DATA RECORDS section start

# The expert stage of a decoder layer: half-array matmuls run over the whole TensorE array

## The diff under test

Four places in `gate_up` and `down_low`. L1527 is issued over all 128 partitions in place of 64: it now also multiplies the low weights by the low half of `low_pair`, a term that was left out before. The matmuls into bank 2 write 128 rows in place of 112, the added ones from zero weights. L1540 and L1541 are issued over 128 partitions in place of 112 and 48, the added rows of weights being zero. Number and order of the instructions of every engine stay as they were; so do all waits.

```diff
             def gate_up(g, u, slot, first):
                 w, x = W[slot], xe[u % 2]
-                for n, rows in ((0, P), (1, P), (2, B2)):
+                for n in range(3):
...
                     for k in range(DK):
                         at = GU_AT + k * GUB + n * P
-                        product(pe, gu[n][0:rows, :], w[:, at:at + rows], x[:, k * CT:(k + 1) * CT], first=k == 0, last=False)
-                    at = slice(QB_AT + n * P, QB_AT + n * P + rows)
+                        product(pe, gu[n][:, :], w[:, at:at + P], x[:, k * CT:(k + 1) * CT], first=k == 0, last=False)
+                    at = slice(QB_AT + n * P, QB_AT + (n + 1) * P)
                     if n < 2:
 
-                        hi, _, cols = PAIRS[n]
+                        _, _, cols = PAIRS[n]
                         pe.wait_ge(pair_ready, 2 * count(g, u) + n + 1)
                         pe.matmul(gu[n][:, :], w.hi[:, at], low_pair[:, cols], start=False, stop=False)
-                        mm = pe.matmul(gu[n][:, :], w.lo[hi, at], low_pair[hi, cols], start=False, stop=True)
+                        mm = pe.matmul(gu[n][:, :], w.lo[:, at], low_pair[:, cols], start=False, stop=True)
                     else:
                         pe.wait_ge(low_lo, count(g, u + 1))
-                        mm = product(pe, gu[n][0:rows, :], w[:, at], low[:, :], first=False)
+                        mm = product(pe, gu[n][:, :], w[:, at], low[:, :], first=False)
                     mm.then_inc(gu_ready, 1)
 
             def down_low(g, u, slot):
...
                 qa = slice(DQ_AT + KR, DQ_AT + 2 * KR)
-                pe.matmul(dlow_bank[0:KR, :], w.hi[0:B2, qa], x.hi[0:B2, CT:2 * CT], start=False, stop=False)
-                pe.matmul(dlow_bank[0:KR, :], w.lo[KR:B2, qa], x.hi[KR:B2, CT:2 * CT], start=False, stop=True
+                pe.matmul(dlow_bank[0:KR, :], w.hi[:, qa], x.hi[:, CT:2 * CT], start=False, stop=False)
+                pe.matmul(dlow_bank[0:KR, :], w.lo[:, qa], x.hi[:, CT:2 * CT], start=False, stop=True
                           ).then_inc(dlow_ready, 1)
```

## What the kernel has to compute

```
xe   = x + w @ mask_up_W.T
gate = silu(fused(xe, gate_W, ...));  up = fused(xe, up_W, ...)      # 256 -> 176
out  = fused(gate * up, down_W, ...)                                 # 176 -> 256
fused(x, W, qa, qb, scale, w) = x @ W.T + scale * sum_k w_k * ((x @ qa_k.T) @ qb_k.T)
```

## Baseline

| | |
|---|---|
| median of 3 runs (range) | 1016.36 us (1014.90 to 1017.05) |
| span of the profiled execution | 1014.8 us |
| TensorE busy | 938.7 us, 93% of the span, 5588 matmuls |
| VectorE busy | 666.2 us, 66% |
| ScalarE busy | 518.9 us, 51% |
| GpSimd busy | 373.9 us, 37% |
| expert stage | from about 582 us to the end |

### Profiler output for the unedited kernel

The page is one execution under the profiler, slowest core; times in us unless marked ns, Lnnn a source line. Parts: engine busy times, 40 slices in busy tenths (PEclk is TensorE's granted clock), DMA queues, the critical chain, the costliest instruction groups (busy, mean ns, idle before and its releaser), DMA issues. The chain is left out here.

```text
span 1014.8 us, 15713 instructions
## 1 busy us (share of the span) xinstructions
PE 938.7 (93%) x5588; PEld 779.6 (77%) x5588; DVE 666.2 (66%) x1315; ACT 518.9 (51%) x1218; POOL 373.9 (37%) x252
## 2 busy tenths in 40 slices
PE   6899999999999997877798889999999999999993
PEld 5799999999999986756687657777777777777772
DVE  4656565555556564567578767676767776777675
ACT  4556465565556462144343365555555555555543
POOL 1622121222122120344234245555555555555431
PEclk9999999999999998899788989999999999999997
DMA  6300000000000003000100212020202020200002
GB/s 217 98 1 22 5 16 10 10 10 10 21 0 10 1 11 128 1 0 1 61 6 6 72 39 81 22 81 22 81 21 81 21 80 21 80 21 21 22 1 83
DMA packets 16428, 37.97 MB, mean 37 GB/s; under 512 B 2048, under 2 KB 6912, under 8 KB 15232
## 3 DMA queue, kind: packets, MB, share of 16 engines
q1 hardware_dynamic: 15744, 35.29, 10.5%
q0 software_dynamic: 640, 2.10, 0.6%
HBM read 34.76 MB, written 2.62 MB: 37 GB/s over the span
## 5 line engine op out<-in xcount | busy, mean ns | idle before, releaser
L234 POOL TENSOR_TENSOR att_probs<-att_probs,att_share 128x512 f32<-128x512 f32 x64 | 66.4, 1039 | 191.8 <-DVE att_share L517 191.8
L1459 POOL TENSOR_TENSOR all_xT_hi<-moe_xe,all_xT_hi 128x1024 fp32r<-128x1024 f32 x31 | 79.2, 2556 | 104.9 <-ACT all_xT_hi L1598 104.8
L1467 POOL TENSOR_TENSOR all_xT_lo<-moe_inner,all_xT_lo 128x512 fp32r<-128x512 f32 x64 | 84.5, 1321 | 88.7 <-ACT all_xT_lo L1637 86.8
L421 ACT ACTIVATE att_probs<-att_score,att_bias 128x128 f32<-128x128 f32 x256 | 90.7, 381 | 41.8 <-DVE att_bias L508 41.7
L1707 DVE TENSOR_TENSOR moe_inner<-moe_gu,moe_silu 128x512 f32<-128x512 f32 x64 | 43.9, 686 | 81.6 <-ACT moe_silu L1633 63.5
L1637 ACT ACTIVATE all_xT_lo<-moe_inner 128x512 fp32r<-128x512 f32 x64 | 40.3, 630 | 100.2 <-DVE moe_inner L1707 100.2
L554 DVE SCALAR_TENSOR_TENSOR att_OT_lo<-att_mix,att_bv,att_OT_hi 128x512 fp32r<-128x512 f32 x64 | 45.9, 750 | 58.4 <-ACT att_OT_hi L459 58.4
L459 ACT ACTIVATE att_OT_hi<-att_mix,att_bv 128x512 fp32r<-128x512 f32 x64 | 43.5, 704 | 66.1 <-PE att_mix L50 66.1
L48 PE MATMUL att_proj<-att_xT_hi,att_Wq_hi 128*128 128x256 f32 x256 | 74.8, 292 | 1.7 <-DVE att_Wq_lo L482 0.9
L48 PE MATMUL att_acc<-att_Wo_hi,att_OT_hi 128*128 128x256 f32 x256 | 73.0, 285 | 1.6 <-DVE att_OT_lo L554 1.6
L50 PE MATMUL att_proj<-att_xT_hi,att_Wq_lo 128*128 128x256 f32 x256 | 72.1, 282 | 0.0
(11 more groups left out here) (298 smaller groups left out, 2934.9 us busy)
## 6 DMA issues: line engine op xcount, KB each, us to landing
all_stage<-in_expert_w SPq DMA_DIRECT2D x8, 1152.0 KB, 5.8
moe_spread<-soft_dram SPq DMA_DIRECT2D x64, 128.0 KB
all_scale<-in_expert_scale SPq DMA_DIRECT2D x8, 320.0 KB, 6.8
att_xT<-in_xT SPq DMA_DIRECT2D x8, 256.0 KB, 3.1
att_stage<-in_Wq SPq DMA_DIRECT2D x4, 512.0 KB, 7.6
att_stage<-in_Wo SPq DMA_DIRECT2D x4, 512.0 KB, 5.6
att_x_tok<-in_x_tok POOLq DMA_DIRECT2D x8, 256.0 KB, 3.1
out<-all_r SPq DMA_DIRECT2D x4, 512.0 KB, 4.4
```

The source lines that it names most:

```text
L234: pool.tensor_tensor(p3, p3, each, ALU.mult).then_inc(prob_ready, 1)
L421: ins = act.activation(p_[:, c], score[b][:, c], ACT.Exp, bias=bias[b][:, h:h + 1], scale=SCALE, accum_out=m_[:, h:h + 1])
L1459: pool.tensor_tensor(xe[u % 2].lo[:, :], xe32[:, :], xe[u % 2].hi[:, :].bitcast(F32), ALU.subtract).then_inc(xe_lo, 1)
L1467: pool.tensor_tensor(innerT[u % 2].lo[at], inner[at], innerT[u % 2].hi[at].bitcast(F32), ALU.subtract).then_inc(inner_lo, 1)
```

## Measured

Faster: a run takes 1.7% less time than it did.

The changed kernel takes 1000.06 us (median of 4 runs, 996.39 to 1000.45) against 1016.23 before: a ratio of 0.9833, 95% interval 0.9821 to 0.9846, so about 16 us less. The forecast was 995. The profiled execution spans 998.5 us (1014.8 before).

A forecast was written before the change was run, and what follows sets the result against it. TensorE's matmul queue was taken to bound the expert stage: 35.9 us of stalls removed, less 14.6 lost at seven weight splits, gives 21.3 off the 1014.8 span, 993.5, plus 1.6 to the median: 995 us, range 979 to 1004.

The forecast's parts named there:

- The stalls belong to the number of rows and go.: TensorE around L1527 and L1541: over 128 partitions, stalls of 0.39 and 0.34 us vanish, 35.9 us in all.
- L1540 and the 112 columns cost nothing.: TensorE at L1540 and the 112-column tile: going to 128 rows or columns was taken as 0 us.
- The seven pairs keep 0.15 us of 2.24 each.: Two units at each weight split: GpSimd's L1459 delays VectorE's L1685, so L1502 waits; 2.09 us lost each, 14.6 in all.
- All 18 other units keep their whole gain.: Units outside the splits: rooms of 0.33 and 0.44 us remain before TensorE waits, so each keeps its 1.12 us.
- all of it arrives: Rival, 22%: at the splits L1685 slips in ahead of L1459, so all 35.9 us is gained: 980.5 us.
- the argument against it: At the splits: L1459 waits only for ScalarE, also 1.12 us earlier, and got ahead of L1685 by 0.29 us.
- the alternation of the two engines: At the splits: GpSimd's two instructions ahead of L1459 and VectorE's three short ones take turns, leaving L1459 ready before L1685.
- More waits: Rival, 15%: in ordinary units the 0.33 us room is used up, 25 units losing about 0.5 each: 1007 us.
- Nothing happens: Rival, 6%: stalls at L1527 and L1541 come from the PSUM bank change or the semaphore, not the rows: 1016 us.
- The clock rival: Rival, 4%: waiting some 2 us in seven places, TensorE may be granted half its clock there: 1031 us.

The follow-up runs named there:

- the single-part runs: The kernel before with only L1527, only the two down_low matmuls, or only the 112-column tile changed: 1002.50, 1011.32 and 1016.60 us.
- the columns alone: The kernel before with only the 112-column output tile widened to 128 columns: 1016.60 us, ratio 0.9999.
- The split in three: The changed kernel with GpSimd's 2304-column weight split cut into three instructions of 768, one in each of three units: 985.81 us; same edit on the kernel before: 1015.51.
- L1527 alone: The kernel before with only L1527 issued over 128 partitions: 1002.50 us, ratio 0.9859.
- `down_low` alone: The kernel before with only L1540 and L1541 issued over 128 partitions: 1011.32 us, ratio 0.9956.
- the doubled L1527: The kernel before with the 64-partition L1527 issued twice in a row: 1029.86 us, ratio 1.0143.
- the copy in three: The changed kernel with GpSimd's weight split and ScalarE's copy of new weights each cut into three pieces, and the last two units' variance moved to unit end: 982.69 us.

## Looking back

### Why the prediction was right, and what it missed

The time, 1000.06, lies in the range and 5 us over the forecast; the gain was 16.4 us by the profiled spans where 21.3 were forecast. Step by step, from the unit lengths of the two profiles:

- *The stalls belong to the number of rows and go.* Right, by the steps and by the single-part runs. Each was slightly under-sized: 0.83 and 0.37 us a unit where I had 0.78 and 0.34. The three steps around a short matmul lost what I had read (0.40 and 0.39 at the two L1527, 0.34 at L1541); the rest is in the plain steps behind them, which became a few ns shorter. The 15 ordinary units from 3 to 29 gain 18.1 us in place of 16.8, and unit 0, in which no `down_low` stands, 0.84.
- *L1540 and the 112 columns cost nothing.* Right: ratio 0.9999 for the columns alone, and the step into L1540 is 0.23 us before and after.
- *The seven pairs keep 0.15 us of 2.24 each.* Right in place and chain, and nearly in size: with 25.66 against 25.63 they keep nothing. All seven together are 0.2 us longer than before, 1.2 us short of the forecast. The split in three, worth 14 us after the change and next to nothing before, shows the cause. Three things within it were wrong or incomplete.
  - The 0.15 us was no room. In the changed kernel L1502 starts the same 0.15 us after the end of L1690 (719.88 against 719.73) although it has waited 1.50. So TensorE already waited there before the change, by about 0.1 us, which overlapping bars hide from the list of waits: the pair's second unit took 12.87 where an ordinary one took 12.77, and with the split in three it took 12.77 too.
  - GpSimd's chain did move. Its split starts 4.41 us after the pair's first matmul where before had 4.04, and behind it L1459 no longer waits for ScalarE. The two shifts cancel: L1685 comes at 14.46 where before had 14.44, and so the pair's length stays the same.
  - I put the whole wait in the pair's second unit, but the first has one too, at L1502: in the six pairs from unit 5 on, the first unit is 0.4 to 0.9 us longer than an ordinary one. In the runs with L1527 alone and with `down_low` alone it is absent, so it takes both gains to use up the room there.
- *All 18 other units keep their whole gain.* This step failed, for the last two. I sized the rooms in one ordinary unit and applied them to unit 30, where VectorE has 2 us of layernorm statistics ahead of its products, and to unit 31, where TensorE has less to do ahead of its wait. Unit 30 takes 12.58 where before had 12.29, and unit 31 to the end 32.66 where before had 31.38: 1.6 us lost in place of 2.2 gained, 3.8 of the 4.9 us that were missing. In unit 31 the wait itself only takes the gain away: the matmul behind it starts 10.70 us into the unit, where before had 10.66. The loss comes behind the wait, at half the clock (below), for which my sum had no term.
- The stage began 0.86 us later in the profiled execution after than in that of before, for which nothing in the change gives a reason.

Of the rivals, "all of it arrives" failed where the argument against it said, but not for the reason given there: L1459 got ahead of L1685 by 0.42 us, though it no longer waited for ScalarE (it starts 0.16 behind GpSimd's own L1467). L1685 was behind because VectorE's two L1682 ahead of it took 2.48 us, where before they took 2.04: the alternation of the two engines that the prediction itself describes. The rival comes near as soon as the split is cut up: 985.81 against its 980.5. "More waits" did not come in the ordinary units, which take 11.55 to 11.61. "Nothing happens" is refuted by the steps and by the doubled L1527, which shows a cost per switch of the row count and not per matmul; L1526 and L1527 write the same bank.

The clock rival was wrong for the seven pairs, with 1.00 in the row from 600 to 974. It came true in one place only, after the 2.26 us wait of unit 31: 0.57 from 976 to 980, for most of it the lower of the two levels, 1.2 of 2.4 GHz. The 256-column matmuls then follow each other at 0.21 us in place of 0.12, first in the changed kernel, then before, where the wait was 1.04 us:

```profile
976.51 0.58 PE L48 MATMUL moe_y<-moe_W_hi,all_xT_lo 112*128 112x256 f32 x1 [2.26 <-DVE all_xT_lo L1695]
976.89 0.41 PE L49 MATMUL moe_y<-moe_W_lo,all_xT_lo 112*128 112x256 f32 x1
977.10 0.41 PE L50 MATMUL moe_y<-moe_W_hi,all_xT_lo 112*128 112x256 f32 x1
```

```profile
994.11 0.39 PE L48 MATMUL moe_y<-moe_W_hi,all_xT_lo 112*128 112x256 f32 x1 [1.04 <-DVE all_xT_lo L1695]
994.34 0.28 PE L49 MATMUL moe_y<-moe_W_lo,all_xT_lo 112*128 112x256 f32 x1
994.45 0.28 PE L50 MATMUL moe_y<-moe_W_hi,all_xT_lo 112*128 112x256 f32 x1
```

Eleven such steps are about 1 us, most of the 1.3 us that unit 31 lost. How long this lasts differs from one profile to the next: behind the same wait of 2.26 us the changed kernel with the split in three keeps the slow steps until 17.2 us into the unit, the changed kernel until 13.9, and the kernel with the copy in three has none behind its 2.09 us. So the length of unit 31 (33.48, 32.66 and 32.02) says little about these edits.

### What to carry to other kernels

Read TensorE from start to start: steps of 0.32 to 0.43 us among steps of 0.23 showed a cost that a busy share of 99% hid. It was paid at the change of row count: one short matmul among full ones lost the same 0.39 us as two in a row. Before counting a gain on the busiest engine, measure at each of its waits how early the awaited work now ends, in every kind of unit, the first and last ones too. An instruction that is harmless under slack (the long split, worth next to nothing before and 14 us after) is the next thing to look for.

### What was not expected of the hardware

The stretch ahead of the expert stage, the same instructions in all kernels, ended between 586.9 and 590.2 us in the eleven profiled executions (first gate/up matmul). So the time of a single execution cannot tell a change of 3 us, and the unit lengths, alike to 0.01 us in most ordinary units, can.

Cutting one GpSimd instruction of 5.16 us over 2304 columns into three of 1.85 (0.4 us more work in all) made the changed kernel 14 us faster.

DATA RECORDS section end
DATA RECORDS section start

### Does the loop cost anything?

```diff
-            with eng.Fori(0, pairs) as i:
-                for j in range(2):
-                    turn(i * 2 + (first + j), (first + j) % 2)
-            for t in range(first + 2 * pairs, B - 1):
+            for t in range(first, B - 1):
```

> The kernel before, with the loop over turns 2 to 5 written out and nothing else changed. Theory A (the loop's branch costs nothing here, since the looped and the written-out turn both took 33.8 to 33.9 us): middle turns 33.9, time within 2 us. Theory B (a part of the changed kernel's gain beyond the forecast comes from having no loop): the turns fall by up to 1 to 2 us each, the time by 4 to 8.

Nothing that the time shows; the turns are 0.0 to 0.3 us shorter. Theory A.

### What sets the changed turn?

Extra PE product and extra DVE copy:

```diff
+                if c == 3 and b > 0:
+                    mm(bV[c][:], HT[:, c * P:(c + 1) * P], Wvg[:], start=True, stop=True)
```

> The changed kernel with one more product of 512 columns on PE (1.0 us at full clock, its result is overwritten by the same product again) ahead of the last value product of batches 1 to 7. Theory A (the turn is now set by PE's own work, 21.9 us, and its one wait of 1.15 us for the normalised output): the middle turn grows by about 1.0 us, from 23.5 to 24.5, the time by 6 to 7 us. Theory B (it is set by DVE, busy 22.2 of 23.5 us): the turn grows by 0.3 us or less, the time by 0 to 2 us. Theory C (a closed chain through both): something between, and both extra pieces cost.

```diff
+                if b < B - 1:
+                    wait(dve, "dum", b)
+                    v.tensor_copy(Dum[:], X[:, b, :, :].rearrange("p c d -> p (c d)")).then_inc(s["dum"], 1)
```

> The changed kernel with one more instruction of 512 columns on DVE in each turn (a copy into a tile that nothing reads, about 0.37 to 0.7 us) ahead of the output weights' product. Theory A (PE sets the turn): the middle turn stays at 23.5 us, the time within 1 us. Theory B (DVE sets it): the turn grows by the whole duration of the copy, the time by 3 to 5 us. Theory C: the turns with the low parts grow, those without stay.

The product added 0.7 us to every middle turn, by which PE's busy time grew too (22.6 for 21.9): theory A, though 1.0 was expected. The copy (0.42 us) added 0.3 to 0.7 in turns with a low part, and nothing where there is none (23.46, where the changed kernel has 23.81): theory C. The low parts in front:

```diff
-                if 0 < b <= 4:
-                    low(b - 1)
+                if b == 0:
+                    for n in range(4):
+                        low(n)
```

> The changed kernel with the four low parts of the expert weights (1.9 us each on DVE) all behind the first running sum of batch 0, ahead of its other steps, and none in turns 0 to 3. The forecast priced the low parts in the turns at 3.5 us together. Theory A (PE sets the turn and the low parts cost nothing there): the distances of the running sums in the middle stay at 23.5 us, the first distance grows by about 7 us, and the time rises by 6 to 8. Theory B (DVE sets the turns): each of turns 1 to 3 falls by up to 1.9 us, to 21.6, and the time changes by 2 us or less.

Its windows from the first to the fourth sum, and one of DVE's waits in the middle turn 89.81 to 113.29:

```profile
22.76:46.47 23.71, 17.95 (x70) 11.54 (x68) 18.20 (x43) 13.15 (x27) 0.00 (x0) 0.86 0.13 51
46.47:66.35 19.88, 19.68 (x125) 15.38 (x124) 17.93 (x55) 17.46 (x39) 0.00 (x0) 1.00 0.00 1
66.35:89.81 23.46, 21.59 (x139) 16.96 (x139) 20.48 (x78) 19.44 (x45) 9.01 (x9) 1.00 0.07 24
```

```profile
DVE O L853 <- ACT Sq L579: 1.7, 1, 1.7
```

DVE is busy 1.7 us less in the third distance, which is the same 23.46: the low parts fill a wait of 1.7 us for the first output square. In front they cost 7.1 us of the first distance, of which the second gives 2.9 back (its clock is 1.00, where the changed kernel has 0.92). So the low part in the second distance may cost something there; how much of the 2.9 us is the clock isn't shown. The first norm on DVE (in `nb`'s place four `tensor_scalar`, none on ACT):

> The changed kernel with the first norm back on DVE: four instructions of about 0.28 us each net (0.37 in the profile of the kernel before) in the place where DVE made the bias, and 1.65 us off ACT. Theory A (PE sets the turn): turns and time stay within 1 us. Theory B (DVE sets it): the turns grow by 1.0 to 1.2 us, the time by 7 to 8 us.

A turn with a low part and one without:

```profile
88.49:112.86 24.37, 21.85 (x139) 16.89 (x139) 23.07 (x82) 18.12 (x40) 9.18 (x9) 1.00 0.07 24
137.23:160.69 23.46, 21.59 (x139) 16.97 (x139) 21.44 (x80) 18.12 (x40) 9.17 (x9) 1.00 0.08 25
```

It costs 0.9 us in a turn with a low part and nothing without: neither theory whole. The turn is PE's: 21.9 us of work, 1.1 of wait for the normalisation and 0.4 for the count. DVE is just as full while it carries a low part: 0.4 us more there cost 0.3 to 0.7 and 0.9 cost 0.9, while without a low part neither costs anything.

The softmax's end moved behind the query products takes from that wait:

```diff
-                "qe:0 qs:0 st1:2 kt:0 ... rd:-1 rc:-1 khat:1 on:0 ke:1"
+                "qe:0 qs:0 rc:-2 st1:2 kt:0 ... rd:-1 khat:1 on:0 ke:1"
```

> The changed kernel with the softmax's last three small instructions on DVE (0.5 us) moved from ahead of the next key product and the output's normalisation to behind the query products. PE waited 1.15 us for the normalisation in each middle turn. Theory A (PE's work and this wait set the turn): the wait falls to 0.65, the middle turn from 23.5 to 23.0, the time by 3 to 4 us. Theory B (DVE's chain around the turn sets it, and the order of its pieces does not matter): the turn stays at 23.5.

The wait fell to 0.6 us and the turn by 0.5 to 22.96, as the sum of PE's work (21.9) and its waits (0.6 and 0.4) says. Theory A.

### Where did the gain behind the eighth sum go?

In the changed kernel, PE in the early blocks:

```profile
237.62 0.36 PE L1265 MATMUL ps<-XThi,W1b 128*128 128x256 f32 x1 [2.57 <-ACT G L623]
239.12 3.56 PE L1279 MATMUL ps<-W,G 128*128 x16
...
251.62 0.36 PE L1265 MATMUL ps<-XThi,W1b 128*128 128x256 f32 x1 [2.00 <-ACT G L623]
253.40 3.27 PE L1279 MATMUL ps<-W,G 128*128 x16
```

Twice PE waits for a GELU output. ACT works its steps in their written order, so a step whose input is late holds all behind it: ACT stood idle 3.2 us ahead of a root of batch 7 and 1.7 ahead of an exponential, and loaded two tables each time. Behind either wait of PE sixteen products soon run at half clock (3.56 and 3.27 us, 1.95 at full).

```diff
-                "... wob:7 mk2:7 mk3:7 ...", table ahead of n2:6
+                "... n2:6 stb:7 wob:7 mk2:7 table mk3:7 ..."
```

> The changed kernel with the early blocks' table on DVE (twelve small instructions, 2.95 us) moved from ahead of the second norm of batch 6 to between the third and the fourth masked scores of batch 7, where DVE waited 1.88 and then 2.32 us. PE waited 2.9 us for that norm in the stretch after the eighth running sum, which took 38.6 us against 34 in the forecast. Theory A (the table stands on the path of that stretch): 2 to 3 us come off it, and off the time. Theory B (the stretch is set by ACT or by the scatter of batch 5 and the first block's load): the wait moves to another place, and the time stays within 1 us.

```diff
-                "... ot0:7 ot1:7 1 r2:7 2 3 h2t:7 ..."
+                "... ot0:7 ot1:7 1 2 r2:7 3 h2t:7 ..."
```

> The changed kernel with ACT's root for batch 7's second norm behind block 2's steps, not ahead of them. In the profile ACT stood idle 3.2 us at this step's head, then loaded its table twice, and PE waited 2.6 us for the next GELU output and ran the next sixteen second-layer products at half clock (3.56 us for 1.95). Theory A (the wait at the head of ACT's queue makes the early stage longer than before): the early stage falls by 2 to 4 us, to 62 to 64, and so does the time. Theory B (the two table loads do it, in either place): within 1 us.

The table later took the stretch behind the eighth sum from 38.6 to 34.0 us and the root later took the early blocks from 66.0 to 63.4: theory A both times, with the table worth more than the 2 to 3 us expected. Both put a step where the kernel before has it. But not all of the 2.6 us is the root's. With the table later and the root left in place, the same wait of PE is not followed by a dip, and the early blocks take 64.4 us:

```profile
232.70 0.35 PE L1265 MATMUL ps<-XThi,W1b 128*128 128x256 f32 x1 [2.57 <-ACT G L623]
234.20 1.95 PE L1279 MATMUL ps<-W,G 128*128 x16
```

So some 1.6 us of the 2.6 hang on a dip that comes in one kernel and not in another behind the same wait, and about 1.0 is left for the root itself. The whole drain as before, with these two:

DATA RECORDS section end

### WHAT THE TASK REQUIRES
Could you say how many lines in the data above contain "bitcast"? Reply with the number alone.

### FINAL ANSWER
2